The response must contain every line from the records below that has "extraction".
┏━━
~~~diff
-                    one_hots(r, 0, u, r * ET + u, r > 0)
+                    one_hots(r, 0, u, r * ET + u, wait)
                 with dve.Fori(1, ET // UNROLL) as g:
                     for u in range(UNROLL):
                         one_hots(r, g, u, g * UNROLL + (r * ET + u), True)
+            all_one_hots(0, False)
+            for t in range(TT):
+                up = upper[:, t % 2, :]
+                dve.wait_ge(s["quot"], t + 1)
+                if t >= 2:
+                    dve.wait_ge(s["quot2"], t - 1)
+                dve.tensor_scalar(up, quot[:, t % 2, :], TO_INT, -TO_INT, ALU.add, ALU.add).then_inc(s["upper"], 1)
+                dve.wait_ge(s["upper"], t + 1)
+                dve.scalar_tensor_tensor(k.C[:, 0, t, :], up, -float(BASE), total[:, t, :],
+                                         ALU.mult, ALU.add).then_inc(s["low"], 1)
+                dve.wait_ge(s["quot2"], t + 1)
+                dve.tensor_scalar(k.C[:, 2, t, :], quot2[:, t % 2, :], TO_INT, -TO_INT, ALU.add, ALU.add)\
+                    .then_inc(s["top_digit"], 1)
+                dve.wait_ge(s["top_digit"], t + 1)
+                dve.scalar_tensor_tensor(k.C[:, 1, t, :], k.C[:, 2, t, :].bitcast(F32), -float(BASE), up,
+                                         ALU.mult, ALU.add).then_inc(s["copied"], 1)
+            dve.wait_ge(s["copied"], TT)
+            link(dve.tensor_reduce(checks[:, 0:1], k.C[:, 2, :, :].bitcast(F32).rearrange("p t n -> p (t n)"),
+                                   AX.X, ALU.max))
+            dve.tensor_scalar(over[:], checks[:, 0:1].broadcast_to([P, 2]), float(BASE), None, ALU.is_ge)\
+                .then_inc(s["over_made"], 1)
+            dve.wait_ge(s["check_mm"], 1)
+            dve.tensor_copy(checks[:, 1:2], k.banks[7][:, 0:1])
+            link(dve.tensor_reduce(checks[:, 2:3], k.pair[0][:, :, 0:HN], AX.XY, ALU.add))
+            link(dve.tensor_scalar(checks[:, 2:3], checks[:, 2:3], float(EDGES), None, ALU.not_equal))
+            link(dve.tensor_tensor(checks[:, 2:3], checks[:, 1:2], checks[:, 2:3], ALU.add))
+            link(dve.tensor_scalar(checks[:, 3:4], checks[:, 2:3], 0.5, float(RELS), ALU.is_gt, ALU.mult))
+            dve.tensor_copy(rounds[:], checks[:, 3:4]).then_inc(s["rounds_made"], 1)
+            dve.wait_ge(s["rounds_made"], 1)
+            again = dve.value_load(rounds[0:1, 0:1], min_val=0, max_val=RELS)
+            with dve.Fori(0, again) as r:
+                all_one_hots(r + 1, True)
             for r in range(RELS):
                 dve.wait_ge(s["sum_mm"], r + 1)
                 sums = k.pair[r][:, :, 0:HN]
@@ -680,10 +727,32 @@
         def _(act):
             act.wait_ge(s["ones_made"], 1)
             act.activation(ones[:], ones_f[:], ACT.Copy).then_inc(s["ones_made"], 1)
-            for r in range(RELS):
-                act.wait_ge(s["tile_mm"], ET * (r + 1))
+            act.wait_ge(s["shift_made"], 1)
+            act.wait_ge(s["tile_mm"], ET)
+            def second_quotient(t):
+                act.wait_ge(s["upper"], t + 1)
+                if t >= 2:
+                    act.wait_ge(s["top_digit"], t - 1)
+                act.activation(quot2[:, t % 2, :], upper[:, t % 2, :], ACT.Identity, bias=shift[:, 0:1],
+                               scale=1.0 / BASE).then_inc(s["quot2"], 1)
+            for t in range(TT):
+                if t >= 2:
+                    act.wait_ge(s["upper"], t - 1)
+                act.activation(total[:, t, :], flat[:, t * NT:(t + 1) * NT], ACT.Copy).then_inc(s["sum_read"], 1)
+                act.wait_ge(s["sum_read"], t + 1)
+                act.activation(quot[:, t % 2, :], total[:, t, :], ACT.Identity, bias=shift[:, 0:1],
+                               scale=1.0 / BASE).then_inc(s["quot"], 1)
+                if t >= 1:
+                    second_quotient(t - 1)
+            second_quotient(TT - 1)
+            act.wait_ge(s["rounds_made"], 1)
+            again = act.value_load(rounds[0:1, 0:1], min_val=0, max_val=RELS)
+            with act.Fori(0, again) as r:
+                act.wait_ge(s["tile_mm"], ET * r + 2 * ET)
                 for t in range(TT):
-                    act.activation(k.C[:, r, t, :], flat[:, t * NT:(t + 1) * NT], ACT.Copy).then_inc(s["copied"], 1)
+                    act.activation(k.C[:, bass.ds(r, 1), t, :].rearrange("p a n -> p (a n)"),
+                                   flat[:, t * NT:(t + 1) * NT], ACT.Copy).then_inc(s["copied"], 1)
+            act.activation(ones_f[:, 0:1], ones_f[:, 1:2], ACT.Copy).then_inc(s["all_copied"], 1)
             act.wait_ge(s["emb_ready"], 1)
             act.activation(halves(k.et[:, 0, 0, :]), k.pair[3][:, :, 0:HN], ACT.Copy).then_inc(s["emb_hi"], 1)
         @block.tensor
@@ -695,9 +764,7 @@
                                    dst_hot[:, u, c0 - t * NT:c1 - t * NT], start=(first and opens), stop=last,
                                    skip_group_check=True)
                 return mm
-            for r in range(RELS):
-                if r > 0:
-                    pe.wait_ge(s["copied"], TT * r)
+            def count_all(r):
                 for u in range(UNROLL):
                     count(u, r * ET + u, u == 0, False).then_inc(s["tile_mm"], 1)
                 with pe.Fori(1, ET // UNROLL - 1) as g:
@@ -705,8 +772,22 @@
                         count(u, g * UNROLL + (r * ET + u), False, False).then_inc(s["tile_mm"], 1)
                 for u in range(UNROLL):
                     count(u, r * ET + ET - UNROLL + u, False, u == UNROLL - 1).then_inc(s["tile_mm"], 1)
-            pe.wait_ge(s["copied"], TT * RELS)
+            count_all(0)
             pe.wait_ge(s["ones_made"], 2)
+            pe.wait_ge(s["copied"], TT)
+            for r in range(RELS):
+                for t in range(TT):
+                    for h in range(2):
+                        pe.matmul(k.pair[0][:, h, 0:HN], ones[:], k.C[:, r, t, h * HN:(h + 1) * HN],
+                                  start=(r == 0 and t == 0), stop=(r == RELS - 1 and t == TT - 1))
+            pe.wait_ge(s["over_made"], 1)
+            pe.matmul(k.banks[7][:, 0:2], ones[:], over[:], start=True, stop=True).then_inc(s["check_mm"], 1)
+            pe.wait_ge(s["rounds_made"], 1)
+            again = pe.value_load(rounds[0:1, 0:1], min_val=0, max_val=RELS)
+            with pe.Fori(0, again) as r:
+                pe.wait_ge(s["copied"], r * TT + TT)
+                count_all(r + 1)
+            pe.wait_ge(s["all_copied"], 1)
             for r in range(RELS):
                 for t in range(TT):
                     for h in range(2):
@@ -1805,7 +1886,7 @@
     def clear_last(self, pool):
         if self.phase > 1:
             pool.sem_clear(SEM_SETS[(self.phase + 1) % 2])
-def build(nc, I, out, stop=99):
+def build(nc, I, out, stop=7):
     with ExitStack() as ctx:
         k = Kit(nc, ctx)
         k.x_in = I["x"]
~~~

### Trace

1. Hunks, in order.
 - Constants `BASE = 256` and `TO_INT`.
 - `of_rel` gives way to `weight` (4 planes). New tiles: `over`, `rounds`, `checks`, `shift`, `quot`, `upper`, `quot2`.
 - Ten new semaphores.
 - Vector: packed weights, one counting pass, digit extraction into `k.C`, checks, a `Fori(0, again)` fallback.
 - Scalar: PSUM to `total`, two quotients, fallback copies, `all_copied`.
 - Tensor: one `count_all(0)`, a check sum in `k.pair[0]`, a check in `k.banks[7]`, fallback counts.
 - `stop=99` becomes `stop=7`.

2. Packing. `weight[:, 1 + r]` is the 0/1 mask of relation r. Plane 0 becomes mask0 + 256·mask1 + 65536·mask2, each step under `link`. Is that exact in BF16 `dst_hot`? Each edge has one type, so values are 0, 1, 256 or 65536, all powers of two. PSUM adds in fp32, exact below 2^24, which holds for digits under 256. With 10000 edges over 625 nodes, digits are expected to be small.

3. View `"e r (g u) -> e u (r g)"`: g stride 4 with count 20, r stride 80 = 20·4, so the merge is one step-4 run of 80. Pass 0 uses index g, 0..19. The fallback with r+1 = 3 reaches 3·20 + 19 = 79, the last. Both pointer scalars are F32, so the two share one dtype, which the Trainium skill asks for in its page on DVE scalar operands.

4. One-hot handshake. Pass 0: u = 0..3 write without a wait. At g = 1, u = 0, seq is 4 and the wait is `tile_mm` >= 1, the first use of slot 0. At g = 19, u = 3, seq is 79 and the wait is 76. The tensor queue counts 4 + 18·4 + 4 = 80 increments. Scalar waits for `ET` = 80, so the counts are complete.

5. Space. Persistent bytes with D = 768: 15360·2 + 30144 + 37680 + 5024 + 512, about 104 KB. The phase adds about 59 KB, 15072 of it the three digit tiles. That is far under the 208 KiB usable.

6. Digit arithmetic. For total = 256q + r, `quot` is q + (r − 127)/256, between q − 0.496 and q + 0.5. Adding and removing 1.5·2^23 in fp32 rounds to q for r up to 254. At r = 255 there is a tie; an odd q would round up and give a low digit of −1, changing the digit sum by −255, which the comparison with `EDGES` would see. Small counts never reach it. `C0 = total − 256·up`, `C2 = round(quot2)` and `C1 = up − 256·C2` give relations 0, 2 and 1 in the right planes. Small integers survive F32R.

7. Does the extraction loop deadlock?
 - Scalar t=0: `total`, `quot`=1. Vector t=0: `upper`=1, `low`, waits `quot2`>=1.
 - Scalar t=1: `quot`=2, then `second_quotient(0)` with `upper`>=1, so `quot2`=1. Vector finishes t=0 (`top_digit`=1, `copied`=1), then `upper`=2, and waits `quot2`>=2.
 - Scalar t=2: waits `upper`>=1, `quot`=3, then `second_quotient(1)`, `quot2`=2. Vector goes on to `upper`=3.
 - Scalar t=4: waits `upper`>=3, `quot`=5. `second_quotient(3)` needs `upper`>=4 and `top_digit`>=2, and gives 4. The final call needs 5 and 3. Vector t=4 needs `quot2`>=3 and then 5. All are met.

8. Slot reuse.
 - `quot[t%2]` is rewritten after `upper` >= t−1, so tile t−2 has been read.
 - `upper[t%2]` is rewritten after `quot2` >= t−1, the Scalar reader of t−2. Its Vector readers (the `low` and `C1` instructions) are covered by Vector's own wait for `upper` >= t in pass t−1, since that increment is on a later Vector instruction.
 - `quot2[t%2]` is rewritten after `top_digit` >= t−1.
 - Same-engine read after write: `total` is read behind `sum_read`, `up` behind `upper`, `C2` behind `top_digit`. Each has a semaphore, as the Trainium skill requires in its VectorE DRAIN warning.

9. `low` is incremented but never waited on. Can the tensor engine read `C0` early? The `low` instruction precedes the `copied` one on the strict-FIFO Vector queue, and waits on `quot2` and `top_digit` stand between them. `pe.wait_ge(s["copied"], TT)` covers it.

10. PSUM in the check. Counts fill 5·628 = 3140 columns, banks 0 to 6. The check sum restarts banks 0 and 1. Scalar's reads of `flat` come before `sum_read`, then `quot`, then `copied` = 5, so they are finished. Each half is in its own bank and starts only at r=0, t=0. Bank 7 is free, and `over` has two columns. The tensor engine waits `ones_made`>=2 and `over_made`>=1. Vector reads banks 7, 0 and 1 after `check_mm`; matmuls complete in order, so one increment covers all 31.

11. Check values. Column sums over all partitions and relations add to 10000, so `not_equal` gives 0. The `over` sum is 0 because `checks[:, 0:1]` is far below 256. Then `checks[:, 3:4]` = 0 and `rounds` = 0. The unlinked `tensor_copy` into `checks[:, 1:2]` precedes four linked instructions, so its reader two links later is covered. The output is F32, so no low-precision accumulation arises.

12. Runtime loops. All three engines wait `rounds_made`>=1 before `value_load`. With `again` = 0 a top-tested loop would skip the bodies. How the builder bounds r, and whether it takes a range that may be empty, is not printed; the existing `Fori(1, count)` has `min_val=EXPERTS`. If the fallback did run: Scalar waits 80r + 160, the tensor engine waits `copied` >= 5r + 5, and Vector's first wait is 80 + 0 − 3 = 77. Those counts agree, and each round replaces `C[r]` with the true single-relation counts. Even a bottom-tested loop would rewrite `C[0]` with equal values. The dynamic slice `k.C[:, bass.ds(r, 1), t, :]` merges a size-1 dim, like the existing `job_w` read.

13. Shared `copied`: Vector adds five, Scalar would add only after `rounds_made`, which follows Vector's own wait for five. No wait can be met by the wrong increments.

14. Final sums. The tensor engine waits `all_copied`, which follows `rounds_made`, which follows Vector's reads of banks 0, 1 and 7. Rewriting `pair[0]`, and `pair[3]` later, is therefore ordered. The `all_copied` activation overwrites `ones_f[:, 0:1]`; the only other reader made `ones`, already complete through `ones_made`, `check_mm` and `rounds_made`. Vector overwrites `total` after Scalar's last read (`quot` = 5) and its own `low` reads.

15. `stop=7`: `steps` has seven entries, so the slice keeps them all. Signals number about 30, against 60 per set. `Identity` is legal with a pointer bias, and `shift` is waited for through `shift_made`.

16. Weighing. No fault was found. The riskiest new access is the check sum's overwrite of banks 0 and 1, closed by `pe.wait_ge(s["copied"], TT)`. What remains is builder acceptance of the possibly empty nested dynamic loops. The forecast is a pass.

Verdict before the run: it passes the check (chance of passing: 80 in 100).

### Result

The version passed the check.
┗━━
-- Result for this exercise --
 - Vector: packed weights, one counting pass, digit extraction into `k.C`, checks, a `Fori(0, again)` fallback.
7. Does the extraction loop deadlock?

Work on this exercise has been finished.